— About this exercise —
Show each line of the records below where the word "head" occurs.
Start of Block
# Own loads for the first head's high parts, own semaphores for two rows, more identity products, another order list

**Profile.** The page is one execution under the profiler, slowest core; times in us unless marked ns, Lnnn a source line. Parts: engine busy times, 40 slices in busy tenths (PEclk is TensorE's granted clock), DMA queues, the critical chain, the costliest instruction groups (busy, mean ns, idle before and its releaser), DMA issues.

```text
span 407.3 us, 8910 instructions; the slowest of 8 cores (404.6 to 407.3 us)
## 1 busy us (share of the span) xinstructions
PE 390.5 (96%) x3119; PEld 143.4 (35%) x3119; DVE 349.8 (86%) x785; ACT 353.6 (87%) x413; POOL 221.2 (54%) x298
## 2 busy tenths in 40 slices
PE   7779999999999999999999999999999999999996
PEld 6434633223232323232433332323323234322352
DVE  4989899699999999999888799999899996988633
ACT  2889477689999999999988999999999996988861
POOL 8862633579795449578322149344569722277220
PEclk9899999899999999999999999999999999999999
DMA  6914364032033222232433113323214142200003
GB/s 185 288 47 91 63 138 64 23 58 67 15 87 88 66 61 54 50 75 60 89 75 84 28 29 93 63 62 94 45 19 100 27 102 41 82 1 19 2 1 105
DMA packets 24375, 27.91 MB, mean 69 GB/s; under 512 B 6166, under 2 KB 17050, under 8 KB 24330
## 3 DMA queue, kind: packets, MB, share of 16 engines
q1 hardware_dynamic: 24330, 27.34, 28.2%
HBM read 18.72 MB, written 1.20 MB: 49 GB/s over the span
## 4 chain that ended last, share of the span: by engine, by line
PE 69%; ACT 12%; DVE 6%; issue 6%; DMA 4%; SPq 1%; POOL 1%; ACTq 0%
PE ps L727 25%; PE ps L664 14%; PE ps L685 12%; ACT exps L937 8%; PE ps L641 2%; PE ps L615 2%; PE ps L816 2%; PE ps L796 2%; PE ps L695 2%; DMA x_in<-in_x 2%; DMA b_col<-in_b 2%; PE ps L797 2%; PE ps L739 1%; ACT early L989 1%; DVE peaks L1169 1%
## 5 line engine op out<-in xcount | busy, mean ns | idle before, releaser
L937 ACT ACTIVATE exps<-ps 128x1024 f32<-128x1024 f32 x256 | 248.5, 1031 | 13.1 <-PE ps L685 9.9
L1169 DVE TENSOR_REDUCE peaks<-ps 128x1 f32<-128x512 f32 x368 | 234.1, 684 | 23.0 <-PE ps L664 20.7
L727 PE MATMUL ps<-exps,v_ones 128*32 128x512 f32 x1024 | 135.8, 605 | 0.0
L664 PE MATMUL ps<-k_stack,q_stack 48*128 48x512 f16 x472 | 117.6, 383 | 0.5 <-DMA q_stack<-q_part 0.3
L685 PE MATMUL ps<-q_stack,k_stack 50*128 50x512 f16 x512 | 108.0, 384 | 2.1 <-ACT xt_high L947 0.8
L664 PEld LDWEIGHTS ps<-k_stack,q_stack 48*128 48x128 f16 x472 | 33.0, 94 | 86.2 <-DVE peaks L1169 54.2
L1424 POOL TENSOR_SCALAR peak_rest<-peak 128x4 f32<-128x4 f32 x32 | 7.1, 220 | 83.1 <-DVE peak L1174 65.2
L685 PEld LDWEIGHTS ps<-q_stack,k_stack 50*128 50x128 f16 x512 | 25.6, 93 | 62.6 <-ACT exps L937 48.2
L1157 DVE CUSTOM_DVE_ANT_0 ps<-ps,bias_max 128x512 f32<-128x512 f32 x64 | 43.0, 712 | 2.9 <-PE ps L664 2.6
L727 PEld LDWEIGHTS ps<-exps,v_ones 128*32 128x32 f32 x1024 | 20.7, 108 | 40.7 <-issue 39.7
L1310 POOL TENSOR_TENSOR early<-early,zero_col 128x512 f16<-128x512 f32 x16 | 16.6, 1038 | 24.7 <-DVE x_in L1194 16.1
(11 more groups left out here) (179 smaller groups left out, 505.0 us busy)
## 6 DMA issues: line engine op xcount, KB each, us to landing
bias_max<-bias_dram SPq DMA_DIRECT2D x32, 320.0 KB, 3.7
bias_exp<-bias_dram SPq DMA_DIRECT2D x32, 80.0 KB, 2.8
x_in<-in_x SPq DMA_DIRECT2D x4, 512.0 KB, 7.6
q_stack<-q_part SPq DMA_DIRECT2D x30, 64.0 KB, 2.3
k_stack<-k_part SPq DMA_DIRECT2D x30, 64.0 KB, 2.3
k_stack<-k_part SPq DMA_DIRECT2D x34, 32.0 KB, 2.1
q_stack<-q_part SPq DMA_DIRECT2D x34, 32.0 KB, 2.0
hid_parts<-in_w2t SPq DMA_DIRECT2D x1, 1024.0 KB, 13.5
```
End of Block
Start of Block
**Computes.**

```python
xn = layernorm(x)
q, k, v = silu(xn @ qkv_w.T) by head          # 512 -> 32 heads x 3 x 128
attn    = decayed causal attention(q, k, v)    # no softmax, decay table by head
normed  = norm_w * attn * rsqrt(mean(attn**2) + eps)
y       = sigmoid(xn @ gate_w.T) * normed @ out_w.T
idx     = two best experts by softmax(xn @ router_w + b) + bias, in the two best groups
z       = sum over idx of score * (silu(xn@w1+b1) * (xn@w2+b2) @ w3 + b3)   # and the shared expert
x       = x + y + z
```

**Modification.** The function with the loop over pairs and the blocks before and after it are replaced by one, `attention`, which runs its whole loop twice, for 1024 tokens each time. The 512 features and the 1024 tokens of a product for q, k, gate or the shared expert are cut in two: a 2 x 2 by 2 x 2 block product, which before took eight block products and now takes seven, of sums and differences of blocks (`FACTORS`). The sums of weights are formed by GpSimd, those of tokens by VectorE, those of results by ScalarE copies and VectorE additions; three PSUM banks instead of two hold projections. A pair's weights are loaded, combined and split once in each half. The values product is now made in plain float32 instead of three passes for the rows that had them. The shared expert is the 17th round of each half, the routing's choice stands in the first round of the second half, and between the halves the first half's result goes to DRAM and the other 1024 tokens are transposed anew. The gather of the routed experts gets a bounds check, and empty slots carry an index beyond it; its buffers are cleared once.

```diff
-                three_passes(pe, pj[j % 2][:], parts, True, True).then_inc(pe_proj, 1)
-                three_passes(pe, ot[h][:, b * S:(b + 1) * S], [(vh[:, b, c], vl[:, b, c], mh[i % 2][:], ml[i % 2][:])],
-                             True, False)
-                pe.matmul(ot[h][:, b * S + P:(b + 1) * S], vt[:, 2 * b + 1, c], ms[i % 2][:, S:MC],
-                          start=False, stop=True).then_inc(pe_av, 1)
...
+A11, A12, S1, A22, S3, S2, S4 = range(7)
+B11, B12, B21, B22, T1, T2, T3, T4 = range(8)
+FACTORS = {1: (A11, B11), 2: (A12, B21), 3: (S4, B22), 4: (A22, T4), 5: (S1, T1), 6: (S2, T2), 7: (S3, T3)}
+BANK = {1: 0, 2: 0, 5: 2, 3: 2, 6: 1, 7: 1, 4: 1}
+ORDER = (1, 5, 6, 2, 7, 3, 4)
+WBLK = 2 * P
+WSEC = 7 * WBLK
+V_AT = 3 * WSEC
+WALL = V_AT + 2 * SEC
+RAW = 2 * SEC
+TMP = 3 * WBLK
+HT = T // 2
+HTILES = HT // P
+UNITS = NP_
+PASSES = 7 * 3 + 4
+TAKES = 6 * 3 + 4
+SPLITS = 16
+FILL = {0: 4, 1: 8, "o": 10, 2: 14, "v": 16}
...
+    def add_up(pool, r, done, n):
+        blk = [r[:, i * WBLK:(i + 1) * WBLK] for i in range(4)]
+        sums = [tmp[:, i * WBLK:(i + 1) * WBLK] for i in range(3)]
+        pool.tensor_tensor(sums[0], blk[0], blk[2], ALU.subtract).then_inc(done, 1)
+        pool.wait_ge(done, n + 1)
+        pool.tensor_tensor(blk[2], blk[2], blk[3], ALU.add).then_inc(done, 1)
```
End of Block
Start of Block
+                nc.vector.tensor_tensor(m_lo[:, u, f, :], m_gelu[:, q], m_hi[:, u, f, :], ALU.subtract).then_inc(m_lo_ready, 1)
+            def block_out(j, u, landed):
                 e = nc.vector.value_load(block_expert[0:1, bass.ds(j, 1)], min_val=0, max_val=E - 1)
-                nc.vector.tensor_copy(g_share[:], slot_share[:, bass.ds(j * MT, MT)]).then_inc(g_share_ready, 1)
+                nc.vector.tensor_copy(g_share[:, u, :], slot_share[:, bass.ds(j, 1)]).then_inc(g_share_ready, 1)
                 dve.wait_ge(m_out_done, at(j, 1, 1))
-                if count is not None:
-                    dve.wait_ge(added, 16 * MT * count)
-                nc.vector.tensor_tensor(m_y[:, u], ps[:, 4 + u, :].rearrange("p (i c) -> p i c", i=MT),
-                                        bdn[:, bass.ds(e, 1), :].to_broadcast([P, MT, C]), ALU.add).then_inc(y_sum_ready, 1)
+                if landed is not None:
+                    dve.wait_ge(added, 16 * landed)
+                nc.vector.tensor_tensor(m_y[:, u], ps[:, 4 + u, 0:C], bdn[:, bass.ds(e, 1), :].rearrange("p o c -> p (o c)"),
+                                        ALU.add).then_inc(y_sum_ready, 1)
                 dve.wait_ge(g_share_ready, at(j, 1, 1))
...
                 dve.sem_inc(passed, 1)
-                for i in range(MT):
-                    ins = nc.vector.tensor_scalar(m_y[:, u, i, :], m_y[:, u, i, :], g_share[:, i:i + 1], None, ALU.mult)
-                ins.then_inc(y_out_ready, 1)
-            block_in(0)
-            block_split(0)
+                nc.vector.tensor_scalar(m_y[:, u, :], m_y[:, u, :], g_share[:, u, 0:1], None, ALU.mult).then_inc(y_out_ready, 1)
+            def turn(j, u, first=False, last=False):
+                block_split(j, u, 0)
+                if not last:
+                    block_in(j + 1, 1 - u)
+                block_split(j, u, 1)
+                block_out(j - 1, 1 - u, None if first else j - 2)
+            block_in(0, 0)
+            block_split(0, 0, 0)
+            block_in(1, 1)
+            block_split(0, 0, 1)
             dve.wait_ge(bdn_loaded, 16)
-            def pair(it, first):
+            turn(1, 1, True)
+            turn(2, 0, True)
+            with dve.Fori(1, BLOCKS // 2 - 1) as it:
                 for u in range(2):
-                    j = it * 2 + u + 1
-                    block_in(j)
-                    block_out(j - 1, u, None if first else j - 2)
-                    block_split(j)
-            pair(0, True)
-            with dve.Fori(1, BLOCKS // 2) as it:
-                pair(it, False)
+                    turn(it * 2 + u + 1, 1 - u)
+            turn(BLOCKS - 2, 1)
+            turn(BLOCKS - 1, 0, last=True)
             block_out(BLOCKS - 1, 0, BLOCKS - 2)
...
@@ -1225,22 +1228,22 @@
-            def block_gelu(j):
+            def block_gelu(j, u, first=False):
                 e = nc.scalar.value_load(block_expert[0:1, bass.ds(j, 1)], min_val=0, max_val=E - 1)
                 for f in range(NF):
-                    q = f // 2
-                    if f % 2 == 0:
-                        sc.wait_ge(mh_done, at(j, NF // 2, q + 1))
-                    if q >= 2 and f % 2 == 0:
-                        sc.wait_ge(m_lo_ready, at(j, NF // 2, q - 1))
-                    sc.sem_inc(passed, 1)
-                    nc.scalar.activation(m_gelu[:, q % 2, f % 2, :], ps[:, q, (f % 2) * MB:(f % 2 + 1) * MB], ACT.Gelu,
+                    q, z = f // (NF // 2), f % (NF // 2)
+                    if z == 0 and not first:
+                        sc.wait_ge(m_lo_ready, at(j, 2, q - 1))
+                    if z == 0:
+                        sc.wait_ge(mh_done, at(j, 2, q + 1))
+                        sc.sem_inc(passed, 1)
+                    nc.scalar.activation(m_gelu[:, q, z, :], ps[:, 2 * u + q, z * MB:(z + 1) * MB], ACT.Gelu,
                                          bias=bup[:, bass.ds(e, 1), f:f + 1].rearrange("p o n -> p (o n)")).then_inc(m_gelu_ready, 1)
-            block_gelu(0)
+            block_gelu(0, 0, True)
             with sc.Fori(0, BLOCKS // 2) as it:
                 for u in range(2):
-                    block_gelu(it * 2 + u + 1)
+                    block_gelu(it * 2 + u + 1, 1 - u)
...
End of Block
— Problem solution —
# Own loads for the first head's high parts, own semaphores for two rows, more identity products, another order list
q, k, v = silu(xn @ qkv_w.T) by head          # 512 -> 32 heads x 3 x 128
attn    = decayed causal attention(q, k, v)    # no softmax, decay table by head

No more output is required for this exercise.